Goal of the exercise: In the entries below, count every line containing "rowmax". Return the number and nothing else.

Extracted records Start Marker

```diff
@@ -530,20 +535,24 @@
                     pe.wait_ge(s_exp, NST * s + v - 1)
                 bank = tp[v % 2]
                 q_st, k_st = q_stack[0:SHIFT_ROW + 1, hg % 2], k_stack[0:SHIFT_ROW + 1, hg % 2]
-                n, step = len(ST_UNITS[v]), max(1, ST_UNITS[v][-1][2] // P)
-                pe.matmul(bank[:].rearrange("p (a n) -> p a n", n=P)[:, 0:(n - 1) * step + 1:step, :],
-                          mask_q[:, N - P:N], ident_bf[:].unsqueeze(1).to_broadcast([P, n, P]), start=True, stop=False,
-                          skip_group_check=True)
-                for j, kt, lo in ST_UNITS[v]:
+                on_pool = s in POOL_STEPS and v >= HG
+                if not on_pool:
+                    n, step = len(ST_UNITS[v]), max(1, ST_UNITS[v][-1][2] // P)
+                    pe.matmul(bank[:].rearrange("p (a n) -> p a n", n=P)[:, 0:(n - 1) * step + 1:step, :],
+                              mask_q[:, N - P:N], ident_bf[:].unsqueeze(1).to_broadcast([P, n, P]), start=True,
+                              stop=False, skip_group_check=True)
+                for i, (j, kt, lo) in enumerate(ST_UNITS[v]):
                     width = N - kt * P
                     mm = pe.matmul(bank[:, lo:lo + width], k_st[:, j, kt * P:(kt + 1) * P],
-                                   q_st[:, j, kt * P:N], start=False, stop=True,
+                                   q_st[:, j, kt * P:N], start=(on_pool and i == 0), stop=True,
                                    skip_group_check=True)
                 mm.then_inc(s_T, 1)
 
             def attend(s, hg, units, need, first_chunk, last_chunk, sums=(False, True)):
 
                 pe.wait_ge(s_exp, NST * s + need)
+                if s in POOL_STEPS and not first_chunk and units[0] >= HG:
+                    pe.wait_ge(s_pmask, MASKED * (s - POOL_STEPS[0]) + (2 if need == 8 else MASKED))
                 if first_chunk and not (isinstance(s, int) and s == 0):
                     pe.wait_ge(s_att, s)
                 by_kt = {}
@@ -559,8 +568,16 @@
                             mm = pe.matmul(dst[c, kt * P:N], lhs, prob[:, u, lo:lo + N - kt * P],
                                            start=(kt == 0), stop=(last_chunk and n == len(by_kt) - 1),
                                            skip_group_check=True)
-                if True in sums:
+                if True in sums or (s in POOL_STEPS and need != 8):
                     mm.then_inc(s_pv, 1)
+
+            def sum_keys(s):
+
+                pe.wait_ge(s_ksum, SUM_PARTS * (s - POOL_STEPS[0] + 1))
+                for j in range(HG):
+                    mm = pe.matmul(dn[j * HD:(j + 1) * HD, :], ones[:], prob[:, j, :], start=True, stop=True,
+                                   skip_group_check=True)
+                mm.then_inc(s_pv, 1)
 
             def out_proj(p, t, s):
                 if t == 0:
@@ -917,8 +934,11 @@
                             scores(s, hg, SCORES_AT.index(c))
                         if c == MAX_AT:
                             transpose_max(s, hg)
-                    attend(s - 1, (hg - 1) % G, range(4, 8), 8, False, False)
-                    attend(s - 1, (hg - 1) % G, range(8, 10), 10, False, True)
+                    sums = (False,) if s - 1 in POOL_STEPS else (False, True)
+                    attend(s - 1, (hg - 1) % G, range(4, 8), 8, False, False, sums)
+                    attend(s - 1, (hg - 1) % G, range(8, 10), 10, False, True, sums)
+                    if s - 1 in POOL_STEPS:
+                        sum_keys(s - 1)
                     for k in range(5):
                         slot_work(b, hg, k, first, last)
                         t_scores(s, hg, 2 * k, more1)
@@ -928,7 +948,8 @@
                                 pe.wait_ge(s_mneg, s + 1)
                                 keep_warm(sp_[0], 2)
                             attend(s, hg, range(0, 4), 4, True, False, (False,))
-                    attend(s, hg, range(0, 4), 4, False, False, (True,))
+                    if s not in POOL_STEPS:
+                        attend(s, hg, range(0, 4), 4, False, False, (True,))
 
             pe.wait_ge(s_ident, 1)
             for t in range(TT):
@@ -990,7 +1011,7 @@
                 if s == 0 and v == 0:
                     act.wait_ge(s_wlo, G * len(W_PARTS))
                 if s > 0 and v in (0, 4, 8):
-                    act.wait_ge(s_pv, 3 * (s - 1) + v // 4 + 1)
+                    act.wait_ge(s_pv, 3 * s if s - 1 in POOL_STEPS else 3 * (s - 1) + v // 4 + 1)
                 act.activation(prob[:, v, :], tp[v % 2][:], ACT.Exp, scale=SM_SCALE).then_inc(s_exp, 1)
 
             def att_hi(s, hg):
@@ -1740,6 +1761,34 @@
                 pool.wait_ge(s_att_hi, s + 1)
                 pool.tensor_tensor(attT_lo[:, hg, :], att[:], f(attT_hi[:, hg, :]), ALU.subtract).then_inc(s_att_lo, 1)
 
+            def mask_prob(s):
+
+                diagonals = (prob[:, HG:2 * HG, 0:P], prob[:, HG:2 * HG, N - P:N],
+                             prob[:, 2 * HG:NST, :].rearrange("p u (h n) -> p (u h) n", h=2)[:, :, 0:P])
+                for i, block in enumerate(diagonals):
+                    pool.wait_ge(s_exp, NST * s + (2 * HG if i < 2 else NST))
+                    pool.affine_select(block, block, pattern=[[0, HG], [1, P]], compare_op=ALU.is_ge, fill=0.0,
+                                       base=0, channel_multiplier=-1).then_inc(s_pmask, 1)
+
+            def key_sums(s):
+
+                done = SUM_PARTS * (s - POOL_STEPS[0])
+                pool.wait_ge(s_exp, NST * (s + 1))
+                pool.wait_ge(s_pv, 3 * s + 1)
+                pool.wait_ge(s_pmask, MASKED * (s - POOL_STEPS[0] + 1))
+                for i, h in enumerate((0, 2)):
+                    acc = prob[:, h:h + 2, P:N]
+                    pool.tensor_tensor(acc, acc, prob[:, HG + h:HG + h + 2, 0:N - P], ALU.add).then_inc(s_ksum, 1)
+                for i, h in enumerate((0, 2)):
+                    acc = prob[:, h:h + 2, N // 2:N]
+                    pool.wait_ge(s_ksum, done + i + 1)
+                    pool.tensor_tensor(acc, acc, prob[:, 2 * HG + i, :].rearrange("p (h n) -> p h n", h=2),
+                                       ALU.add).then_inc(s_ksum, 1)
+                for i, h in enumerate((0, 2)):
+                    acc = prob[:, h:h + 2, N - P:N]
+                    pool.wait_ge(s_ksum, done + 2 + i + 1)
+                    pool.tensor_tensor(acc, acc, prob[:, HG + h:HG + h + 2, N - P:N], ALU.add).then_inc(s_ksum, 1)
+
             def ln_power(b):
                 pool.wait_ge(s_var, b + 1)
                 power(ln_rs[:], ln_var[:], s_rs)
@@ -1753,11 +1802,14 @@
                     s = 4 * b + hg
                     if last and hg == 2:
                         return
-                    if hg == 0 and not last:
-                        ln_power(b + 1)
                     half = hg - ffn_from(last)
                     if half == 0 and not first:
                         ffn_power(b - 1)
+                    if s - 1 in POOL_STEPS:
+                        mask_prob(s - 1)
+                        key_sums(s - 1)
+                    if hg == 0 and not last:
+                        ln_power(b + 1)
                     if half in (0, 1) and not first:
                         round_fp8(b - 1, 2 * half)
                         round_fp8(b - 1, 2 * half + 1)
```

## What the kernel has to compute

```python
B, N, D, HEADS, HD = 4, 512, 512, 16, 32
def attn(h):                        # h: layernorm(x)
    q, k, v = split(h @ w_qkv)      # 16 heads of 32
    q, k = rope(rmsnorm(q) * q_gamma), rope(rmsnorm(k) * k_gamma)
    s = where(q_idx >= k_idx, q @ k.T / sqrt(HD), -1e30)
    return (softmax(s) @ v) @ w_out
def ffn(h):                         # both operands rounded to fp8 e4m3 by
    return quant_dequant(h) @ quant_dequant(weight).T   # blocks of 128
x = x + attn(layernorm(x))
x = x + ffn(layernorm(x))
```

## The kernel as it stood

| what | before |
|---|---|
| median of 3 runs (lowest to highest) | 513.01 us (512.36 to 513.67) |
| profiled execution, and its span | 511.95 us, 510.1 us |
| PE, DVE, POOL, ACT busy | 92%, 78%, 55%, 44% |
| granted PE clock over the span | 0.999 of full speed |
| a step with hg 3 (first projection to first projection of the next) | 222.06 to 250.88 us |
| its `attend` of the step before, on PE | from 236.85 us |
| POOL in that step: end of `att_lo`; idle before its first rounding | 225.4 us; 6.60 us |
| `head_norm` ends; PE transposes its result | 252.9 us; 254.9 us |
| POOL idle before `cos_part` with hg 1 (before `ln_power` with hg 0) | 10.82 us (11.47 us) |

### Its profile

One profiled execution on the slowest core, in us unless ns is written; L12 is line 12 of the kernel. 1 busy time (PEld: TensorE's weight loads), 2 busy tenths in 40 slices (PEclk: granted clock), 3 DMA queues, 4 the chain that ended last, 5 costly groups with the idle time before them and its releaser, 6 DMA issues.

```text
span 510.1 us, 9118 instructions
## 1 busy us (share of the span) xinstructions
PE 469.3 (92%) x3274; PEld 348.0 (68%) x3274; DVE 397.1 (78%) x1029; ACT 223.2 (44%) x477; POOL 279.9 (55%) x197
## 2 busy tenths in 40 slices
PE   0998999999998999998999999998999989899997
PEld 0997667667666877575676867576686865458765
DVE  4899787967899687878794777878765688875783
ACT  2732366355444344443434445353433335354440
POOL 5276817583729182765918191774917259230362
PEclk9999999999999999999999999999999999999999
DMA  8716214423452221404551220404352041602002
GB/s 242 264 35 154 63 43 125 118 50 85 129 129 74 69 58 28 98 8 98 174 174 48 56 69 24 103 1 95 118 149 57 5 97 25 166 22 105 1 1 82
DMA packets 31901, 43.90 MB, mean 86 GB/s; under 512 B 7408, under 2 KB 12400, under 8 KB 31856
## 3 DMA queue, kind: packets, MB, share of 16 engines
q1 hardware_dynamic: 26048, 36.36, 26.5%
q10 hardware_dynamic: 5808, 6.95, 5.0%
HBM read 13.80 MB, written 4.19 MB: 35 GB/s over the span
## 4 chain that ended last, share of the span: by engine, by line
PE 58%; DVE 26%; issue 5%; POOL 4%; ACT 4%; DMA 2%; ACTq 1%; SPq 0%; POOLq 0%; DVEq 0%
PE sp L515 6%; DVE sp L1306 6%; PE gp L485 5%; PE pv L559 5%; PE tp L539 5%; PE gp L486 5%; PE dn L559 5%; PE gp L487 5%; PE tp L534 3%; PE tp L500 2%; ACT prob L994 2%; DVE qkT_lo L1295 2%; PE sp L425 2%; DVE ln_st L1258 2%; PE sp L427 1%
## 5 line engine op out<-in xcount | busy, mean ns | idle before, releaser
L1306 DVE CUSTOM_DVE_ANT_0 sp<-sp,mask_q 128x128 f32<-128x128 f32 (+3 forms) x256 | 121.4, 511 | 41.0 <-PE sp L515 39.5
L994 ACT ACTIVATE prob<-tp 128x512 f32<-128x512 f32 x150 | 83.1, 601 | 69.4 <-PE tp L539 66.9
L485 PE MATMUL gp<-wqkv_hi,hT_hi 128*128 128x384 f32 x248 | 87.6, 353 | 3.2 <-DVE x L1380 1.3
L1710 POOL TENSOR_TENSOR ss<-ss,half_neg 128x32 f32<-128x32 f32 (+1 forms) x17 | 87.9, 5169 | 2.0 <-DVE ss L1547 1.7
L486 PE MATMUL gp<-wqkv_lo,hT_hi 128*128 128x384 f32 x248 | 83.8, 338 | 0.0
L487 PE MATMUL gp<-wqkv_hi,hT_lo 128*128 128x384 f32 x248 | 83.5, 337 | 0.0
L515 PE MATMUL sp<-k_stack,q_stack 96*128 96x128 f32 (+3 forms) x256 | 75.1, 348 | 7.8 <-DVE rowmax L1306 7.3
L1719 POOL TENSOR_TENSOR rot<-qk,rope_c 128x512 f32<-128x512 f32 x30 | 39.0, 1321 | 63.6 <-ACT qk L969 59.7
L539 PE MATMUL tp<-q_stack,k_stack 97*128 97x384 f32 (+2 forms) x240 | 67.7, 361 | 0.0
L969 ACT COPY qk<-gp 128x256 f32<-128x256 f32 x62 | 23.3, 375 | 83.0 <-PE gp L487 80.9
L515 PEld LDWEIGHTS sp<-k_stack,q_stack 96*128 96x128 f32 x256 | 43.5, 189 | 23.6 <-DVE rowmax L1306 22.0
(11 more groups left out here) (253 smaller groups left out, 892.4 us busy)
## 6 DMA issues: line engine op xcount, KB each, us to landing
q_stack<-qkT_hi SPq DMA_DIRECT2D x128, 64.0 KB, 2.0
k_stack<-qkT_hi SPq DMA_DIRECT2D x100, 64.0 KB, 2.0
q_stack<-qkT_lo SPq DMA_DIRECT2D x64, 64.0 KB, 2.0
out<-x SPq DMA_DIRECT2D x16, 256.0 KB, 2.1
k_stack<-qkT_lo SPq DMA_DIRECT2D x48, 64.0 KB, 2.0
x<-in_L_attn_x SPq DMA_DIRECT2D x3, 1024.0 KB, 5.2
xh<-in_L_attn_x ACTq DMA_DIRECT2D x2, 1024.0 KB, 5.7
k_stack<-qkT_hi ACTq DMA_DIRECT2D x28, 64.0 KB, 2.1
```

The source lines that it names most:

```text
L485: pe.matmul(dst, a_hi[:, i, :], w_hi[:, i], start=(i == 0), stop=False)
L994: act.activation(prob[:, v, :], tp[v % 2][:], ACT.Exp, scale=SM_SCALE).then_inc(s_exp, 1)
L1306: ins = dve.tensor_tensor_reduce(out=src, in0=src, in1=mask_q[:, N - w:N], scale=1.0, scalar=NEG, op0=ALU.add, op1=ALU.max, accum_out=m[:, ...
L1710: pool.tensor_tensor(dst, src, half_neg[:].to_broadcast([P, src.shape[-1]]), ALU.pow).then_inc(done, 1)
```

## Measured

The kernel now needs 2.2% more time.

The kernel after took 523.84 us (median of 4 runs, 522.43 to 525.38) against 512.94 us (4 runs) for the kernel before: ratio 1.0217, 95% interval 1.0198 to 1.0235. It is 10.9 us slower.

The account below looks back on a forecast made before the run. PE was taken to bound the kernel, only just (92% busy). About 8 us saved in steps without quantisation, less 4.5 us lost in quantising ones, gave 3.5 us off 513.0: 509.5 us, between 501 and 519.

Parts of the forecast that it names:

Extracted records End Marker

Output: 2